== PROBLEM STATEMENT ==
State the number of lines in the following data that contain the string "both", and nothing else.

== INPUT MATERIAL ==
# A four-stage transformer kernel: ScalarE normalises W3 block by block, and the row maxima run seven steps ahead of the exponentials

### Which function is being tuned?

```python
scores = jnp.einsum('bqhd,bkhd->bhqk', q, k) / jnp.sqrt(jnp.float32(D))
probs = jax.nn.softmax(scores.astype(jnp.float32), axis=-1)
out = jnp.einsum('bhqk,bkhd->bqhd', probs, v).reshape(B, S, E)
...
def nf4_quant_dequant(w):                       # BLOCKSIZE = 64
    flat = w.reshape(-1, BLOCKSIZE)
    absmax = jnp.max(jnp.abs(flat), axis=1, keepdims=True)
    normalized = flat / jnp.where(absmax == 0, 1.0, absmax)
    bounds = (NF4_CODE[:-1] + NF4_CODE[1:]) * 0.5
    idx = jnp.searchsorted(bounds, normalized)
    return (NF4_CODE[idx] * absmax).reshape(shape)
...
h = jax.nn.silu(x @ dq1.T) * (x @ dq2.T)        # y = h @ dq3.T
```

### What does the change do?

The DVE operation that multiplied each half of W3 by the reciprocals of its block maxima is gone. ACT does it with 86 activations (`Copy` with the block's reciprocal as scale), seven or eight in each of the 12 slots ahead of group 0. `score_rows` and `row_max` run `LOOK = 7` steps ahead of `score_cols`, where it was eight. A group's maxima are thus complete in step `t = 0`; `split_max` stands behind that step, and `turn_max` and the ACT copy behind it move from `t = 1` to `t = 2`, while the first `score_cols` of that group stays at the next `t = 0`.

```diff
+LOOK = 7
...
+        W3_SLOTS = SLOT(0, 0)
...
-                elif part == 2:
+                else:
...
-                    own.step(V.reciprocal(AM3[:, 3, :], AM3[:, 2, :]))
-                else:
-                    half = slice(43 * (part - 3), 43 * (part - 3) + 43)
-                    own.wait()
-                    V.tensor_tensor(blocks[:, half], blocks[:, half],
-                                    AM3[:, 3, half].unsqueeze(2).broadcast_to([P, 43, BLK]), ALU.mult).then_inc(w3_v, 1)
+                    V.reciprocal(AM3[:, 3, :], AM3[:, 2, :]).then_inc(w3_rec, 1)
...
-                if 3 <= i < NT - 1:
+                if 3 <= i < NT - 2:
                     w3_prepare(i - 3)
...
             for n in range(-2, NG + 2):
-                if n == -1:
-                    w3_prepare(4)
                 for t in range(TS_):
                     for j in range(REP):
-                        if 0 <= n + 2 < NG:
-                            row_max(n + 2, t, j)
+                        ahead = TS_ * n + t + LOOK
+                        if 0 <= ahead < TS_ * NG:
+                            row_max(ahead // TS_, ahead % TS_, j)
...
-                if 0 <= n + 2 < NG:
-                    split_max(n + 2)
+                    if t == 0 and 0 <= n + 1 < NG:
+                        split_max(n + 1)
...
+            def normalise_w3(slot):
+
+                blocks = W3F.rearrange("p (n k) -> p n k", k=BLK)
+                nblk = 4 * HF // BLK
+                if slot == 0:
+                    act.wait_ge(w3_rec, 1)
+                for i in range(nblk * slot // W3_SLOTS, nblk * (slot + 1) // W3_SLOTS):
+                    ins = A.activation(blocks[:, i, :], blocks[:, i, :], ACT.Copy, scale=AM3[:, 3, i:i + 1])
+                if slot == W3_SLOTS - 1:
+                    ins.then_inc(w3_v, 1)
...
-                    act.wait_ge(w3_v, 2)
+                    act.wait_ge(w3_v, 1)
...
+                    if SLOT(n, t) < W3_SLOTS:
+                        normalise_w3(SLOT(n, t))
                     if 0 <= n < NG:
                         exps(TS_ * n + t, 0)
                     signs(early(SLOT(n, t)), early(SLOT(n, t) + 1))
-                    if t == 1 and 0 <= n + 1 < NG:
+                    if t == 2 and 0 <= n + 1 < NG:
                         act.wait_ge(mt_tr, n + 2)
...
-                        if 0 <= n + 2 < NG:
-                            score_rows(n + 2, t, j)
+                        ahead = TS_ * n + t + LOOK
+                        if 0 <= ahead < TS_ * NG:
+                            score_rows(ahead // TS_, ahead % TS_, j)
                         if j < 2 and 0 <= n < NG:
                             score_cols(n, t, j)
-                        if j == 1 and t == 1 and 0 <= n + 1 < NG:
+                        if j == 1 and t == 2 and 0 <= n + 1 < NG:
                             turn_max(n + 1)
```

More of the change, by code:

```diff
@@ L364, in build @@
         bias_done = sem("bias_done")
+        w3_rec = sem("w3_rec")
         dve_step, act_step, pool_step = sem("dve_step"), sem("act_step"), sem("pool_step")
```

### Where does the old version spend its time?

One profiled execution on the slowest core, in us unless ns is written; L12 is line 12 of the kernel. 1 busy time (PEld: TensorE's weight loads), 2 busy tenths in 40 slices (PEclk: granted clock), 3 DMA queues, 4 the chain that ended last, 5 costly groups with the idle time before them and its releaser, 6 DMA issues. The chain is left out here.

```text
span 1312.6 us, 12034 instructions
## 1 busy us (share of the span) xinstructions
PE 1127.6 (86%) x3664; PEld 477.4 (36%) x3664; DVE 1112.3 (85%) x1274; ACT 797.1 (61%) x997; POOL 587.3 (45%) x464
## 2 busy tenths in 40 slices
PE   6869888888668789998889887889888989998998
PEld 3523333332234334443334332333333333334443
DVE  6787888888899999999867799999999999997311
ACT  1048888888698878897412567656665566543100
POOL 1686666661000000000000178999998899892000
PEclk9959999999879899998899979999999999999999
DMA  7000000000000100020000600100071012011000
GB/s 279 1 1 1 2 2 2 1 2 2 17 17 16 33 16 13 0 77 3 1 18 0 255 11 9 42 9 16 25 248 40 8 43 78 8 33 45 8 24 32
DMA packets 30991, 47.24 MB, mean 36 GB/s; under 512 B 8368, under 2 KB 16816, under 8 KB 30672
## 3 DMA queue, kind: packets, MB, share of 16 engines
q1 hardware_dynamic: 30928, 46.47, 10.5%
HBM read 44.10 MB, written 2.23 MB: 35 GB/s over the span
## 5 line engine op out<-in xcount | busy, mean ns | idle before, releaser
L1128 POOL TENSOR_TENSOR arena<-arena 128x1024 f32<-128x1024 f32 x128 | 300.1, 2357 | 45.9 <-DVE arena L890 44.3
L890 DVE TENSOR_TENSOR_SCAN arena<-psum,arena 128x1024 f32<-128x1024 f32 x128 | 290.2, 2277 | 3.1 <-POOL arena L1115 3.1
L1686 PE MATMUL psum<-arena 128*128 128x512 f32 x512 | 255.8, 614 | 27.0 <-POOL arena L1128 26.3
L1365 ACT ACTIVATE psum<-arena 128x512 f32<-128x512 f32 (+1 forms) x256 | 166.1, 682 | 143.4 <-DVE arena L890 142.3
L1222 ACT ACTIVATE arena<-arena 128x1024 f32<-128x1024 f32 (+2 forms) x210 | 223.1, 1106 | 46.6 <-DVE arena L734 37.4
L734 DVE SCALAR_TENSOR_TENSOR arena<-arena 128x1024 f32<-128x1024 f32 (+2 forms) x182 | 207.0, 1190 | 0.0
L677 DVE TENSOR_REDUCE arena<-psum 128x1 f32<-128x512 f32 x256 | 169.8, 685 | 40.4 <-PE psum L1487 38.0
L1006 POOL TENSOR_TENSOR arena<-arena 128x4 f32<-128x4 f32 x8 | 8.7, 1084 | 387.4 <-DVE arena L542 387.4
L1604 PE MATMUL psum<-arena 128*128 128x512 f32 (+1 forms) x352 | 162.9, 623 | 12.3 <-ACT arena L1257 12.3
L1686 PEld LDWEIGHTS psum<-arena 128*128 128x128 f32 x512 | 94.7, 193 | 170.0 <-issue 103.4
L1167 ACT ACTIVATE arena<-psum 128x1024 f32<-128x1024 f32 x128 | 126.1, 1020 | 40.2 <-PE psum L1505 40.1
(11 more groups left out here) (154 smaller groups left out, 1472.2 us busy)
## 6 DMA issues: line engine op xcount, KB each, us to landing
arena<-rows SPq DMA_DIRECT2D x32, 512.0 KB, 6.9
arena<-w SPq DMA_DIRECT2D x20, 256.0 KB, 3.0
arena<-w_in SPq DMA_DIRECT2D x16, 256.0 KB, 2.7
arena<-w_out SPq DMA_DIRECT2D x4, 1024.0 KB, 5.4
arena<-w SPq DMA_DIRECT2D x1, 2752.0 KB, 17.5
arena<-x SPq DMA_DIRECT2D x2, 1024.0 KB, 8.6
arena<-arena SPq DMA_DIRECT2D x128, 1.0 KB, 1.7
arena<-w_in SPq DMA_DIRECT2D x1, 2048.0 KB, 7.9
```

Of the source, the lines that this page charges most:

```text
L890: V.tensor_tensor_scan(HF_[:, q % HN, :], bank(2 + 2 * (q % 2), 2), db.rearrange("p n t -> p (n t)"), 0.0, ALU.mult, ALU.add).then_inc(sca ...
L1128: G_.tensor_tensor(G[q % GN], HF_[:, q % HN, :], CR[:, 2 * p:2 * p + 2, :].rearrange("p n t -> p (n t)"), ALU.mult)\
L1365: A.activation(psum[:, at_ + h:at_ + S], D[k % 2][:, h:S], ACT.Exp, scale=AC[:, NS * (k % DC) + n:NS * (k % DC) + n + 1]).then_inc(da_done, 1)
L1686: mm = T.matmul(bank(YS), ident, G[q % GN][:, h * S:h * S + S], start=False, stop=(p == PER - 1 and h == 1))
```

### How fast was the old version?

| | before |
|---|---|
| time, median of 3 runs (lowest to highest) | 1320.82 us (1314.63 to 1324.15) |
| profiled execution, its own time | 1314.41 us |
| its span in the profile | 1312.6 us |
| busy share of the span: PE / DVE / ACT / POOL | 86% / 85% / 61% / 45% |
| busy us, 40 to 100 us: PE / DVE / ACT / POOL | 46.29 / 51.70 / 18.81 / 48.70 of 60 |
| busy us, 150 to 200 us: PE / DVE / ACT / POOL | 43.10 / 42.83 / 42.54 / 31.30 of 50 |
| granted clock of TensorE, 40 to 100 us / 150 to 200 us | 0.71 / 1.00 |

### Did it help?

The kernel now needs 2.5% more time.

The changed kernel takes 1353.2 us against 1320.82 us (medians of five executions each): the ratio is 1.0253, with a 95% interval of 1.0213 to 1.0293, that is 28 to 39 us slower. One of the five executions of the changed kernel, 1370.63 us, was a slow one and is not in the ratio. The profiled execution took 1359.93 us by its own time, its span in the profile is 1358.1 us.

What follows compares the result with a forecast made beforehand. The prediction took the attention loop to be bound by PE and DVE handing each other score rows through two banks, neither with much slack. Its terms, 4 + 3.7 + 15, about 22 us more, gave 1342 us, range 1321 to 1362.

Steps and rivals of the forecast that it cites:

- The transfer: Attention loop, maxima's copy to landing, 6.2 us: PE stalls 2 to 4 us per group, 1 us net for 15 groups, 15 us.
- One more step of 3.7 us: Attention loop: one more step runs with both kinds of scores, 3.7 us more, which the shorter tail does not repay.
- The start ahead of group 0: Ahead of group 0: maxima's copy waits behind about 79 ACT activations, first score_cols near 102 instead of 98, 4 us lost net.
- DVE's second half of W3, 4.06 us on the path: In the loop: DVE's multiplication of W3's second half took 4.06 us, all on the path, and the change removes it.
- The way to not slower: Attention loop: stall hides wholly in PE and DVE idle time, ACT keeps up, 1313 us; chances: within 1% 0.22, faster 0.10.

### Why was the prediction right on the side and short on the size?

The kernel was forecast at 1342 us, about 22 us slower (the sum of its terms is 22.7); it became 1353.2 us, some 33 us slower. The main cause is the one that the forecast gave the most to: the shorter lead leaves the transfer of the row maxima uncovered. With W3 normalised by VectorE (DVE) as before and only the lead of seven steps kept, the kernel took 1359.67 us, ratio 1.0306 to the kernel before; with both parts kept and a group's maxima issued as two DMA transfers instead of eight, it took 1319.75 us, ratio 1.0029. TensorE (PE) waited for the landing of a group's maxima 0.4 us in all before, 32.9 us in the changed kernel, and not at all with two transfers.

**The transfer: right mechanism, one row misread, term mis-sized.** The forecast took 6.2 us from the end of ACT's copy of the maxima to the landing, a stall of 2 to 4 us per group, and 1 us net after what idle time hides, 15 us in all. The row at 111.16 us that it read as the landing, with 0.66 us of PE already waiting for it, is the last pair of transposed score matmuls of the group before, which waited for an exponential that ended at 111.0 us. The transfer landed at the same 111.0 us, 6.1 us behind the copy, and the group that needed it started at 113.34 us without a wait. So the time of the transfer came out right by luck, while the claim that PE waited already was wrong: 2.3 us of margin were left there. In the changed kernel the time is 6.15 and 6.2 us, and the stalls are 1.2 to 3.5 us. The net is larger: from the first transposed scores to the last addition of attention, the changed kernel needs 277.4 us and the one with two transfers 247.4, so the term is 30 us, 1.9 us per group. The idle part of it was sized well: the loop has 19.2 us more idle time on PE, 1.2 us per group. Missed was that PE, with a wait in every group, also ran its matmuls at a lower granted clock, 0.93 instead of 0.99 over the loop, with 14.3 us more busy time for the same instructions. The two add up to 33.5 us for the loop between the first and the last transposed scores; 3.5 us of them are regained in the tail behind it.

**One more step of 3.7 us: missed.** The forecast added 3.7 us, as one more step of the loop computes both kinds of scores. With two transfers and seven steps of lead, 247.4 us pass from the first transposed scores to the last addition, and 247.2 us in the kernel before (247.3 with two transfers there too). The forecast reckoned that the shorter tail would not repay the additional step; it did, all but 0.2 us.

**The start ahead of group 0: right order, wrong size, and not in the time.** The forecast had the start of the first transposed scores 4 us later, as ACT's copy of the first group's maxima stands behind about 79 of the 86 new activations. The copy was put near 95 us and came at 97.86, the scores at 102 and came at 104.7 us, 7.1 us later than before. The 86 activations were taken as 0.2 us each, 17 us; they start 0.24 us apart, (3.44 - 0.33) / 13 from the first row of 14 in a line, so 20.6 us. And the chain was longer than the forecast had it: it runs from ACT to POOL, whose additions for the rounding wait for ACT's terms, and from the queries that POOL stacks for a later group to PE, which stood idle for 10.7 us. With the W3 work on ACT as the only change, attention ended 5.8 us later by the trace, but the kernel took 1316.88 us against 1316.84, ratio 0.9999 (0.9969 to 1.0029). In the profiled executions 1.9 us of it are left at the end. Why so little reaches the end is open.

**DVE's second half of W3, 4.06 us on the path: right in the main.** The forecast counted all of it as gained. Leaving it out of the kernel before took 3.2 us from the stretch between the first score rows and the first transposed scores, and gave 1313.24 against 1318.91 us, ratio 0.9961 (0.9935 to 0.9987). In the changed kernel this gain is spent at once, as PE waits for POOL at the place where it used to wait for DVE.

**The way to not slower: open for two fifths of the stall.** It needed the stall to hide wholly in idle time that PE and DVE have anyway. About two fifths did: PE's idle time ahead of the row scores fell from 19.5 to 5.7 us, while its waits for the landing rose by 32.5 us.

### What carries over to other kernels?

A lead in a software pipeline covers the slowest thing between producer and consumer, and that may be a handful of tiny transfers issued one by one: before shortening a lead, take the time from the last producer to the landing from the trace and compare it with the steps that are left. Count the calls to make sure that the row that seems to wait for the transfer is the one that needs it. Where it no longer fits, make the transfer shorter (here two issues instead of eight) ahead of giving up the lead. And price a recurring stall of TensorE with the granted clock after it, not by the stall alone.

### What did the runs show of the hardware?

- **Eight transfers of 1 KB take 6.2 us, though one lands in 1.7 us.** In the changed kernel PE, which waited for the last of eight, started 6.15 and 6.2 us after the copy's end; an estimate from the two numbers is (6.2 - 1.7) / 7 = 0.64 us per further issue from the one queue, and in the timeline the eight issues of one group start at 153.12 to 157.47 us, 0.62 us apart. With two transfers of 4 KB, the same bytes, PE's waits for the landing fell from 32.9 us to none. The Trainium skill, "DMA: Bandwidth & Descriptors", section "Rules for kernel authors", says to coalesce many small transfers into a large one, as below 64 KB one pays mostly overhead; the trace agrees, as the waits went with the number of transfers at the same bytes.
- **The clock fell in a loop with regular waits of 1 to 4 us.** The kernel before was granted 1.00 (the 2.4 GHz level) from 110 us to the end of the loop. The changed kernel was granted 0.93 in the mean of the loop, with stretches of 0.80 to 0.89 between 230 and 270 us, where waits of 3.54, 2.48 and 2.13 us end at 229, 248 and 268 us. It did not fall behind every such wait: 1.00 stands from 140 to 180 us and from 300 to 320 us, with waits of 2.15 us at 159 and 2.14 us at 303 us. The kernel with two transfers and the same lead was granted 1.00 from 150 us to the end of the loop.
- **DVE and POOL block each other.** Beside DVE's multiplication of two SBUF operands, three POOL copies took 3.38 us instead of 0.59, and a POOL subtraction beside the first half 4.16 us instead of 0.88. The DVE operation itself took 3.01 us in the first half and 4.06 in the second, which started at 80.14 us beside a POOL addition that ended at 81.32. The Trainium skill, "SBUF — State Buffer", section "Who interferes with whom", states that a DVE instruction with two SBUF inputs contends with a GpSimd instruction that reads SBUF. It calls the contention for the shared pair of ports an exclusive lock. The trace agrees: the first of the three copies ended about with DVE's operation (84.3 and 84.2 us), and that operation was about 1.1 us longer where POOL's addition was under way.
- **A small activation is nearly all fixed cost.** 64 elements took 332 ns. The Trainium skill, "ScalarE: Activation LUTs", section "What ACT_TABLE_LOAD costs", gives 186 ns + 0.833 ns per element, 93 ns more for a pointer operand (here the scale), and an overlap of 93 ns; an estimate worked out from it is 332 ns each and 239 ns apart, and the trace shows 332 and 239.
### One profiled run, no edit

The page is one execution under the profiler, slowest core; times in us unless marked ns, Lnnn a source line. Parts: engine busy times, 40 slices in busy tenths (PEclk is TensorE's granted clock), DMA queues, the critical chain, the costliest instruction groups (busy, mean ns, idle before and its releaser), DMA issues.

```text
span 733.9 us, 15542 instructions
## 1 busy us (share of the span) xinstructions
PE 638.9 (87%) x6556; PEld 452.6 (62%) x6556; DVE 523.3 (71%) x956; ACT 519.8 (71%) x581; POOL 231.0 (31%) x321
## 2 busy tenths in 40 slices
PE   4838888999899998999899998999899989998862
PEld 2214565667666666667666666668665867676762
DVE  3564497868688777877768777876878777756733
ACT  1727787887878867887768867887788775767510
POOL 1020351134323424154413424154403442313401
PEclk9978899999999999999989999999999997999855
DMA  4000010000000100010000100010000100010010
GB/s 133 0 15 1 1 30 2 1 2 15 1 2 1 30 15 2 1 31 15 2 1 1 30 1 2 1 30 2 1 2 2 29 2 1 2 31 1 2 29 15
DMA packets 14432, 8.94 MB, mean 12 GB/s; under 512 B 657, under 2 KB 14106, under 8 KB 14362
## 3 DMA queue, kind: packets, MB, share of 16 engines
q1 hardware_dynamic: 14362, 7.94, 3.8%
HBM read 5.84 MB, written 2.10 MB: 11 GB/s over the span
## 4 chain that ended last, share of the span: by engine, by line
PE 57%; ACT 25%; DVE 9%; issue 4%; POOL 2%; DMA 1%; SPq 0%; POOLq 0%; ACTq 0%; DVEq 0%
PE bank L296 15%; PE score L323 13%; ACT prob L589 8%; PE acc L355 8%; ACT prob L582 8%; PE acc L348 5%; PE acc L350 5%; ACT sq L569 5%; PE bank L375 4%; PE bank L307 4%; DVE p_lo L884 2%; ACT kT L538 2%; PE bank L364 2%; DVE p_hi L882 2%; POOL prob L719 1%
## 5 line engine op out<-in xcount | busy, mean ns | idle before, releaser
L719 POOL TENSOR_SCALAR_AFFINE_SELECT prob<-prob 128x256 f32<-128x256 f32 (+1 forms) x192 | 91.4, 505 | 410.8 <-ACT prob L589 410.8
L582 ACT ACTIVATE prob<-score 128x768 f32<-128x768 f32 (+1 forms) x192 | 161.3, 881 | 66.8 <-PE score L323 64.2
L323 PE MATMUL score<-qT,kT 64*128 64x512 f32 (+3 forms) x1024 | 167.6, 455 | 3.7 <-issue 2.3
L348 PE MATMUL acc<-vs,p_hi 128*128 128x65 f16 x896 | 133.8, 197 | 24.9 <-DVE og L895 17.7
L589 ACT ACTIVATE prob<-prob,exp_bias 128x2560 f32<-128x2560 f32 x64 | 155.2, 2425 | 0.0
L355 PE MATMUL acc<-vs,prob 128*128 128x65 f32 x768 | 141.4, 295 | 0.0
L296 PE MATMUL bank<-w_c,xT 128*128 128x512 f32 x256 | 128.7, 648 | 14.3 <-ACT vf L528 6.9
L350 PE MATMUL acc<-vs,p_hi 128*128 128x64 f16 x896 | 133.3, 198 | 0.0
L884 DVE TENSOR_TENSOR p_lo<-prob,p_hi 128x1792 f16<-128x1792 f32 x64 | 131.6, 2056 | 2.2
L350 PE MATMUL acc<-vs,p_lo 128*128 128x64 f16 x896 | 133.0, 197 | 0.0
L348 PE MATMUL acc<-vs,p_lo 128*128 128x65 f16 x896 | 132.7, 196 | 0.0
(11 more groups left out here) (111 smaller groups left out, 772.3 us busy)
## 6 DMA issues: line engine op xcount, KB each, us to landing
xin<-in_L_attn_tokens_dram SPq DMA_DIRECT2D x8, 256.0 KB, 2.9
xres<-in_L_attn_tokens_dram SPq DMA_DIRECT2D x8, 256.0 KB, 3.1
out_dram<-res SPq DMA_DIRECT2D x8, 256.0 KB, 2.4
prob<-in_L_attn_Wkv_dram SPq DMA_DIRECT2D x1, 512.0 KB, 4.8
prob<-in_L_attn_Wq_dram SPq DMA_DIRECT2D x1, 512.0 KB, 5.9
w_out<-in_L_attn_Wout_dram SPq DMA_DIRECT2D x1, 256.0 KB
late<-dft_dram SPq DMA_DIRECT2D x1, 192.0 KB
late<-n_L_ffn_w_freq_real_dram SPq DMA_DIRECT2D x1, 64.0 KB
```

== WRITTEN SOLUTION ==
3